● REQUIREMENT
Look through the entries and report how many lines include the word "fill". Give the number alone.

● AVAILABLE DATA
Segment Open
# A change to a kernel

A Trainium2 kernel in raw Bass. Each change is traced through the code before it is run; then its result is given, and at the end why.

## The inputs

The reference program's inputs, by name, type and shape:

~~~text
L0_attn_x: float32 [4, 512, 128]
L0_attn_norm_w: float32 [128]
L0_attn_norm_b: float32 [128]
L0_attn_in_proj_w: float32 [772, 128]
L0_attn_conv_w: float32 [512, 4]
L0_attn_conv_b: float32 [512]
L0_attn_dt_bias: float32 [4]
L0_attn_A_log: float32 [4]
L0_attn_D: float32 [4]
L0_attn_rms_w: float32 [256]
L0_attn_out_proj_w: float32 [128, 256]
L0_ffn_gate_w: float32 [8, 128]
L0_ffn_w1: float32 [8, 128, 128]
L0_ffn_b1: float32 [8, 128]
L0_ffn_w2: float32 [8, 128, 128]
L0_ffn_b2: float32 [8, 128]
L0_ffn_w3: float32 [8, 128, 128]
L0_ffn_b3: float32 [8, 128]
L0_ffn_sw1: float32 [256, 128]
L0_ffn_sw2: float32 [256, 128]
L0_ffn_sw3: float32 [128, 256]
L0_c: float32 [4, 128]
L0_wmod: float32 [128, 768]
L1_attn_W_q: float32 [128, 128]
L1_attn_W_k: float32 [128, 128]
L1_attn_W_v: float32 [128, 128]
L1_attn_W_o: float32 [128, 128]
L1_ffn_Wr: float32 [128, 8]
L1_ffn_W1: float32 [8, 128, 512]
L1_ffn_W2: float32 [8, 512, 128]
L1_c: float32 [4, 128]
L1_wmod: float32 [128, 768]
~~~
Segment Closed
Segment Open
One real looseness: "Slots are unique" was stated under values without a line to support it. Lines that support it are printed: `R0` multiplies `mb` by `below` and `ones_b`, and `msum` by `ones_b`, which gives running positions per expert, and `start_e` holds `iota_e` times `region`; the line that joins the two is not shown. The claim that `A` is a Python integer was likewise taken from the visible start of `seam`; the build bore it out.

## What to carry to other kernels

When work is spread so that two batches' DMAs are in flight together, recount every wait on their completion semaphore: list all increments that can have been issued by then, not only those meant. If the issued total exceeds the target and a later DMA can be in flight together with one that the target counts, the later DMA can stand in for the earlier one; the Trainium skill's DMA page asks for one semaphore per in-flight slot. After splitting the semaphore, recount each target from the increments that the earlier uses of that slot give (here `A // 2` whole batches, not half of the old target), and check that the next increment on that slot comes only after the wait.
Segment Closed
Segment Open
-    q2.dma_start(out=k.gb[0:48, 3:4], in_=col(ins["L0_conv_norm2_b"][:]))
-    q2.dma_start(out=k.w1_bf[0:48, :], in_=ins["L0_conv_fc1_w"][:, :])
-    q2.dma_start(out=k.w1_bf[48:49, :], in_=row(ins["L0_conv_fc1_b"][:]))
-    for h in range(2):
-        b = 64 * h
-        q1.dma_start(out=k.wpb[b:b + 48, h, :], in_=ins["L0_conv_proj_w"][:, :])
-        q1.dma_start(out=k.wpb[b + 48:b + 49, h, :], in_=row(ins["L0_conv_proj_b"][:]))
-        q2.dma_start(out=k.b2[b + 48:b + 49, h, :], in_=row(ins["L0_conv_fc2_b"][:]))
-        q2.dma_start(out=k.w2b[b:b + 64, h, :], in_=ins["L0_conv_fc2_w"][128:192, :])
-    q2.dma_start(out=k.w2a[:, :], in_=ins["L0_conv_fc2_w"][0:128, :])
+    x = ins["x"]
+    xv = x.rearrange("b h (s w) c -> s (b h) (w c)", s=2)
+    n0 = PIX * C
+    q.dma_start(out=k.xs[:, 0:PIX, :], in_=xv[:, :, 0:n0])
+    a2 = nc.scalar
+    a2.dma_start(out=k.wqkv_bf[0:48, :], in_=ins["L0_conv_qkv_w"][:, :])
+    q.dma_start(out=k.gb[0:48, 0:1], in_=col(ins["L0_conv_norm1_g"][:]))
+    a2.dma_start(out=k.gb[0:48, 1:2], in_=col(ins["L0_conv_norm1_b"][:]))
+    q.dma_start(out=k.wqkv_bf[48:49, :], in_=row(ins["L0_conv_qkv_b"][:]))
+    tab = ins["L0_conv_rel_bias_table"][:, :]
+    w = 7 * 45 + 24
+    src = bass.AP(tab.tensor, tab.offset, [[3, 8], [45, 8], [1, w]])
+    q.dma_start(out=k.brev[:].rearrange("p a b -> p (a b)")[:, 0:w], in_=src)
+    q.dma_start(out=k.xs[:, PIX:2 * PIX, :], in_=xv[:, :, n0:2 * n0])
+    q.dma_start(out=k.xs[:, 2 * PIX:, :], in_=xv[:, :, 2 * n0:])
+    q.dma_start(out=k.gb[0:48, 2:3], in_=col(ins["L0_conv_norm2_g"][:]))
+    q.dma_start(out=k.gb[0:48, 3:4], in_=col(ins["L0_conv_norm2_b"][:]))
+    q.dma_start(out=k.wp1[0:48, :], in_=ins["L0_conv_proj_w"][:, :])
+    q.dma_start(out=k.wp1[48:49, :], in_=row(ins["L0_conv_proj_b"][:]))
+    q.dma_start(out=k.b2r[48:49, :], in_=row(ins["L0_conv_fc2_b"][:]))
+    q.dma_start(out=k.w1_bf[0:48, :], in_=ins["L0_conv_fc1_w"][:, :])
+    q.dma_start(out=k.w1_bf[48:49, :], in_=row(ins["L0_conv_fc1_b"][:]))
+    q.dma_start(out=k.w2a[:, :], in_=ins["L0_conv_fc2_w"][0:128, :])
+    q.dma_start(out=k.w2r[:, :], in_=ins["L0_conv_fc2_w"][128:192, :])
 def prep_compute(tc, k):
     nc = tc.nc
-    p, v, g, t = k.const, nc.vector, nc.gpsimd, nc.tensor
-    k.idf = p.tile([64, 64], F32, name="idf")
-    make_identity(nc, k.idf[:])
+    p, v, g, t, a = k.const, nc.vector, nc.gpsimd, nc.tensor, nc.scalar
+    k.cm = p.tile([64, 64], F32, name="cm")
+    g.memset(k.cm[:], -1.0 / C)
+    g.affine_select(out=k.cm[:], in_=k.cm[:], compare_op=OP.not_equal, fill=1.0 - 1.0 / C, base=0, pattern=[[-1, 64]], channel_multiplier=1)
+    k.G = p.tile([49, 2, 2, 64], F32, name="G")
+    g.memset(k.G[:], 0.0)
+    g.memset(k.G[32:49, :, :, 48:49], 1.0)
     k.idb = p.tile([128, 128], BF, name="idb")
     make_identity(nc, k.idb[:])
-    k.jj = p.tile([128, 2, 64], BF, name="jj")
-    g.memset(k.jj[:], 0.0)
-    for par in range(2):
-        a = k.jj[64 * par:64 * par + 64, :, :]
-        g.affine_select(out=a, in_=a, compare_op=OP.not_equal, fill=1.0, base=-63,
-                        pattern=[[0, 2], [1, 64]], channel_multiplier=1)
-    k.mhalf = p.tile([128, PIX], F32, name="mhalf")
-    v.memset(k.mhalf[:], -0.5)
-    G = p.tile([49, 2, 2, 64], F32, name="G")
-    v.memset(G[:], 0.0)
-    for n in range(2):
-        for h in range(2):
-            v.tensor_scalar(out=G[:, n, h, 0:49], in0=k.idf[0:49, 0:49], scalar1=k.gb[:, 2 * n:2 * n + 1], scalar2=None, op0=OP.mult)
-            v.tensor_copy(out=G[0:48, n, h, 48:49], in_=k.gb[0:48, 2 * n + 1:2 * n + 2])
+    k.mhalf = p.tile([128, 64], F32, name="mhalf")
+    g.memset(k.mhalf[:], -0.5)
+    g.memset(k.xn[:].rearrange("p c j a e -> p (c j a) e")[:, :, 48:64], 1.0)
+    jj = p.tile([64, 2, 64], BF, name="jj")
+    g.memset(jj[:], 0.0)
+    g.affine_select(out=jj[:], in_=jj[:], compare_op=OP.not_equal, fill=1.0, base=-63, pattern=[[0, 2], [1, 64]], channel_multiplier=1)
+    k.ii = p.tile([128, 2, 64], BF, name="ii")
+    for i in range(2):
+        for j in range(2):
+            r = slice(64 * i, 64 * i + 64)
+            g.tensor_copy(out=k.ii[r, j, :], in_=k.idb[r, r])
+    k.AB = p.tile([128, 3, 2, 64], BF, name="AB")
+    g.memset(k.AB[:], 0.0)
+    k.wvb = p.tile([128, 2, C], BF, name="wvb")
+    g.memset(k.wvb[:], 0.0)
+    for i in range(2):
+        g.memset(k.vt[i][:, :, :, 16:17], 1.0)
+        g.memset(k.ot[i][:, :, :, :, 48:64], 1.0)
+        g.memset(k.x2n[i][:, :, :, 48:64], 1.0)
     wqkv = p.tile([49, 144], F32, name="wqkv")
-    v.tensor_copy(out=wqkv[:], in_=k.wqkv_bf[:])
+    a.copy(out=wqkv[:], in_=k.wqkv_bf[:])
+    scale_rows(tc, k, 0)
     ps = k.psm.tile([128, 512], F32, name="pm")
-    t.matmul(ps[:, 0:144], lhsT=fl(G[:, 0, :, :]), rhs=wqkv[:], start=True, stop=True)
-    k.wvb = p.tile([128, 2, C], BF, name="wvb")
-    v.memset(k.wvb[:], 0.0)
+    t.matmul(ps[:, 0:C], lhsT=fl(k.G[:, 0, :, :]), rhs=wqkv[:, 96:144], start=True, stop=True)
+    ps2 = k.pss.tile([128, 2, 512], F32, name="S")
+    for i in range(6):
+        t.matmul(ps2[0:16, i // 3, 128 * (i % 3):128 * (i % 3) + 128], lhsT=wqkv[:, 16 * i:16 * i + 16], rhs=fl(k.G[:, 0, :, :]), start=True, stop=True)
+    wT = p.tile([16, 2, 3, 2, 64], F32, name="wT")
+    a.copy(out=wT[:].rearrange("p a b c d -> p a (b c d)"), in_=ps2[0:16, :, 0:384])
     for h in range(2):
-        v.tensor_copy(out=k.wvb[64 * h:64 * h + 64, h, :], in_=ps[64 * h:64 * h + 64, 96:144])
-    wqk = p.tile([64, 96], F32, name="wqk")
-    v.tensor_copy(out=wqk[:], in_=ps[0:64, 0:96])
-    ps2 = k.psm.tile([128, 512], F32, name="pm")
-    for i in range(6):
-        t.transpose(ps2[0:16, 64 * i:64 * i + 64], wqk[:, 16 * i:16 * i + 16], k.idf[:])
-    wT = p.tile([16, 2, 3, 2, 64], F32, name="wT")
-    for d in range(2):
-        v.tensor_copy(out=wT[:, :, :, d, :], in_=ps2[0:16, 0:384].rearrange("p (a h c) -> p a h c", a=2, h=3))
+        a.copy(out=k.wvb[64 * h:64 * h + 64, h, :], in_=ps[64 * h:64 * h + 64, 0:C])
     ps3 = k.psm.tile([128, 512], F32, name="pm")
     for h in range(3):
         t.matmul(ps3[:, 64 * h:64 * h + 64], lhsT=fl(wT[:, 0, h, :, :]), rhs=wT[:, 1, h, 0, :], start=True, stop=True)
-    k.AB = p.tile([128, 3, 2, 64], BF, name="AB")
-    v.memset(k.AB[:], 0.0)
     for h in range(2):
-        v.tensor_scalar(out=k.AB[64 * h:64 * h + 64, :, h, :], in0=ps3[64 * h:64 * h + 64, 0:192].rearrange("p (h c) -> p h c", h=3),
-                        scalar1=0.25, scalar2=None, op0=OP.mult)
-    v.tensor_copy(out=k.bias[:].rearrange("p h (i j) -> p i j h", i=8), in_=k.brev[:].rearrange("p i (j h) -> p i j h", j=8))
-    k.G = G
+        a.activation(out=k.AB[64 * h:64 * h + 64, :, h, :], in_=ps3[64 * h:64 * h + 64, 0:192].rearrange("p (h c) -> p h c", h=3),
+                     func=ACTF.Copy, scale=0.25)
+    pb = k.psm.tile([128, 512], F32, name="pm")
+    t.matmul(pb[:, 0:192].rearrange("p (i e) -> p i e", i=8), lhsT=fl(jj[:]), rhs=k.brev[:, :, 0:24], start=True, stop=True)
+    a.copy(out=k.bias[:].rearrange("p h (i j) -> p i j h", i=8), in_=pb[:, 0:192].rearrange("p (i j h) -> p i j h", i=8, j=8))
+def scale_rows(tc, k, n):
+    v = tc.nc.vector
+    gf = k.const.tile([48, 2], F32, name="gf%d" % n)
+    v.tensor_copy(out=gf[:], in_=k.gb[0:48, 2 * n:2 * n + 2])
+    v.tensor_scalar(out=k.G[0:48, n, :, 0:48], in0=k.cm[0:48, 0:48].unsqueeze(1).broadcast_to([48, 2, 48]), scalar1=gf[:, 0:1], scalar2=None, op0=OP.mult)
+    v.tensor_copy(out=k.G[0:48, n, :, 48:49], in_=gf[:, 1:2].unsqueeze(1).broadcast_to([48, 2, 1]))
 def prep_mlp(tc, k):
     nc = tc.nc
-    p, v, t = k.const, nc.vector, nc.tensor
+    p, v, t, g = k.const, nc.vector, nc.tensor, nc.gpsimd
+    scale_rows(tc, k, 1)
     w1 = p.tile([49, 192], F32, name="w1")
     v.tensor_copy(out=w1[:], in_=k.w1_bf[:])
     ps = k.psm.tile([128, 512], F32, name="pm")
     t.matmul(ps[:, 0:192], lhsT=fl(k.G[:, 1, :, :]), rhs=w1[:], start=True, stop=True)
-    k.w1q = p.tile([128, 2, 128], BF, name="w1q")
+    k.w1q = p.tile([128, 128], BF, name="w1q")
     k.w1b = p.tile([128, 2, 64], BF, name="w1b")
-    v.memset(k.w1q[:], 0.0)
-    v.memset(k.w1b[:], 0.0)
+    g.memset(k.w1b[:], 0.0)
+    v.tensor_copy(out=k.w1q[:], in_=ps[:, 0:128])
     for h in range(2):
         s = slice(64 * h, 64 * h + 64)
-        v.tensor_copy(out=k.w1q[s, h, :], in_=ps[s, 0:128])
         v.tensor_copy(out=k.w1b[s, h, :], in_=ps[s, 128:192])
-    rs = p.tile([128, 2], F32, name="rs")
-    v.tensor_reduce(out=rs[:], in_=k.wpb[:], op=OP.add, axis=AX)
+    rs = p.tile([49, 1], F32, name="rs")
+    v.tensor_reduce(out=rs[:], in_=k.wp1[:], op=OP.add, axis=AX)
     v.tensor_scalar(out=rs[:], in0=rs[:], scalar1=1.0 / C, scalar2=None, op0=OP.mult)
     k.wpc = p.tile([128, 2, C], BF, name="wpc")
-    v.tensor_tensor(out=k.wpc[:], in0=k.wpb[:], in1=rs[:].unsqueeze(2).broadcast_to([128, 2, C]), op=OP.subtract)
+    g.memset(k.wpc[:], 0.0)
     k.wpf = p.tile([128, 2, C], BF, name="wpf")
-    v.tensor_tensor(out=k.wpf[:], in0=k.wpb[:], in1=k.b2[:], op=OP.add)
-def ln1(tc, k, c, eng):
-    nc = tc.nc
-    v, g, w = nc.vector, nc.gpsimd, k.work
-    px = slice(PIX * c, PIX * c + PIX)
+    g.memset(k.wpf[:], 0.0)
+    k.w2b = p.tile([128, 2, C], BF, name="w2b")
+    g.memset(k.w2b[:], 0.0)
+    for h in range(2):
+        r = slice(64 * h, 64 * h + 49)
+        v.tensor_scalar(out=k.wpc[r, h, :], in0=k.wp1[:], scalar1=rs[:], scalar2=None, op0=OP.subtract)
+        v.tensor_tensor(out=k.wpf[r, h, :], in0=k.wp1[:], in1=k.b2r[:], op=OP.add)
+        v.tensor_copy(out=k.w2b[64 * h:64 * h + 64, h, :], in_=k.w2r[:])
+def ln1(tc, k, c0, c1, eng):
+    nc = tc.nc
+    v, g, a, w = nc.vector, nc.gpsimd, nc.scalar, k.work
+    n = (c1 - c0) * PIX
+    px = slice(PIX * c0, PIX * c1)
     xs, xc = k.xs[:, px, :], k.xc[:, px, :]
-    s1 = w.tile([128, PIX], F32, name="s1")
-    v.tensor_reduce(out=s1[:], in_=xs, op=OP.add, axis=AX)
Segment Closed
● WRITTEN RESPONSE
3